Ideas already out there to target companies outright includes buying commercial paper.

A commercial paper intervention would certainly help keep a crucial short term funding market alive, and ease pressure on the banking system from companies wishing to draw their bank lines.

But it’s a highly elitist intervention, with no means of ensuring companies pass on the benefits. Only the largest companies are regular CP issuers, and so a rescue of that market would hit the same political problems as the 2008 rescues — but with corporate titans in the dock of public opinion, instead of bankers.

A better innovation might be the same as the bank approach — loans so cheap they’re better than free.

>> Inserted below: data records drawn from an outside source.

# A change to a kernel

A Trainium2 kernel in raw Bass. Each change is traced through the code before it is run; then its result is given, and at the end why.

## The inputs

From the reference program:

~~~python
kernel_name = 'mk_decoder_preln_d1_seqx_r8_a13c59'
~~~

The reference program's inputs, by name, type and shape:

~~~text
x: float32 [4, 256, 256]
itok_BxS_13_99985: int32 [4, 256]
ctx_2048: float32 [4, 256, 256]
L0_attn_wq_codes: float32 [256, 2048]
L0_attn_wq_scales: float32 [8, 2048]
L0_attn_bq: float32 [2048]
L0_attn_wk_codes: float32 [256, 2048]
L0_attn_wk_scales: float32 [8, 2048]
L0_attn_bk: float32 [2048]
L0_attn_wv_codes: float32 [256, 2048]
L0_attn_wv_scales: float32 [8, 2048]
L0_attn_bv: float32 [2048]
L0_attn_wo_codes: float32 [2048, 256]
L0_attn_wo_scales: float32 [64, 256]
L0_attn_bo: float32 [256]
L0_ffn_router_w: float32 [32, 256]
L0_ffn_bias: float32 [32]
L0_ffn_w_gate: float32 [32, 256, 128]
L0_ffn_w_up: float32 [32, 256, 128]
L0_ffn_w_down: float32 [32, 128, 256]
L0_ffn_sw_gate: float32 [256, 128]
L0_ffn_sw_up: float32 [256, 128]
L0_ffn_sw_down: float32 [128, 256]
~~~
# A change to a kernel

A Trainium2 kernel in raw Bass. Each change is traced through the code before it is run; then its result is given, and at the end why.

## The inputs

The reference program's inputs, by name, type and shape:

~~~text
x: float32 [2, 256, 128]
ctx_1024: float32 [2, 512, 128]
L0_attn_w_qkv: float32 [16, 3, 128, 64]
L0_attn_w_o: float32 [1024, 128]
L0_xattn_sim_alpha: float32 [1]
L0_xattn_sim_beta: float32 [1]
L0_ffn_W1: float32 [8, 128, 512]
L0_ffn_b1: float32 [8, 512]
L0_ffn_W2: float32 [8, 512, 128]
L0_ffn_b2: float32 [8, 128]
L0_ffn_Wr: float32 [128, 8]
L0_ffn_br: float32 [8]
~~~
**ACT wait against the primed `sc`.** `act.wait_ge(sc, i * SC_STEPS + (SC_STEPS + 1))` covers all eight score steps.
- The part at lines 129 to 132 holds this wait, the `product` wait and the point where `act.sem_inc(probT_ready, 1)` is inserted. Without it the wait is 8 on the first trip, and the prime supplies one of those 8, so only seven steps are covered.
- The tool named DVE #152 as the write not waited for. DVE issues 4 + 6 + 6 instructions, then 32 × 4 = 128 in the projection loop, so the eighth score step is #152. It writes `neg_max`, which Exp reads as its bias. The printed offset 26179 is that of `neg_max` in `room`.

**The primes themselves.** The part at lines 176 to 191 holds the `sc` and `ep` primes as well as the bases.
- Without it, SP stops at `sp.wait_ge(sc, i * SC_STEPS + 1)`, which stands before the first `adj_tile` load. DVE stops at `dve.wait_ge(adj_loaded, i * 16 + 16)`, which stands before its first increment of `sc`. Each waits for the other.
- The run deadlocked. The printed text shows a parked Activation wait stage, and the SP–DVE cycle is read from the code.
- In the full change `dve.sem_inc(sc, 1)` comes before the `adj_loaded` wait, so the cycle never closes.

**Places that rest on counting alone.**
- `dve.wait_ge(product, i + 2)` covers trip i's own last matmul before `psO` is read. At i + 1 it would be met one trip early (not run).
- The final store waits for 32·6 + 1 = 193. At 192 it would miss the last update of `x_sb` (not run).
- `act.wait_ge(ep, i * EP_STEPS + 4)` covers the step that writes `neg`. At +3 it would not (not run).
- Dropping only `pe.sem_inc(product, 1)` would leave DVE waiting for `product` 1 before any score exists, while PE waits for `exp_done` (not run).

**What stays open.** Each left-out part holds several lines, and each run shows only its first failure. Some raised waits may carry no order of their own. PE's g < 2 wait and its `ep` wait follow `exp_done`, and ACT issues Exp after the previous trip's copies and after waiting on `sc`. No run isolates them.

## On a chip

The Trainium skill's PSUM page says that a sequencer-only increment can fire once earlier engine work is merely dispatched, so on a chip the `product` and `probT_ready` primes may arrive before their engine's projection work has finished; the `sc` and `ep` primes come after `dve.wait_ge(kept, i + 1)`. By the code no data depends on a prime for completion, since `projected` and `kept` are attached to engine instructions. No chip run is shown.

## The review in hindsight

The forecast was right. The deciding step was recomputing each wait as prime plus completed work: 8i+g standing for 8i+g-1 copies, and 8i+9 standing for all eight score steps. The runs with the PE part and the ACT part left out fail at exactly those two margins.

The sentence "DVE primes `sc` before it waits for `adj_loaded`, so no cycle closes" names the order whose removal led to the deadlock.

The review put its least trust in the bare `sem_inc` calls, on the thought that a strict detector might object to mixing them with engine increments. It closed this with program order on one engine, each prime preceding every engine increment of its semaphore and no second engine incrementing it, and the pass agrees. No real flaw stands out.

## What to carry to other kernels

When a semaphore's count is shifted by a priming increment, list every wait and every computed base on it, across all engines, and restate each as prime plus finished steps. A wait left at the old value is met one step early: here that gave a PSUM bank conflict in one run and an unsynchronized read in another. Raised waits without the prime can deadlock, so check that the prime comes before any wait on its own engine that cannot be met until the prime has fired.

If a central bank could say tomorrow that any company can borrow half of its annual revenue for 12 months for free, with repayments that only need to begin 12 months from now, liquidity worries would melt away. Companies, unlike markets, can’t pledge much in return for these cheap loans — establishing security over operating businesses is time consuming and complicated — but these are extraordinary times. 

The quid pro quo would be full sick pay and no lay-offs, with the hope that, when the pandemic recedes, the crucial economic infrastructure remains in place to bounce right back.

This would be tantamount to nationalising corporate lending, but why worry about that at a time like this? Central banks are supposed to be lenders of last resort, and have the incentives to worry about the system, while all around them are acting with extreme self-interest.

When corporates are the locus of concern, the supreme crisis fighters must deal with them — not refight the last one.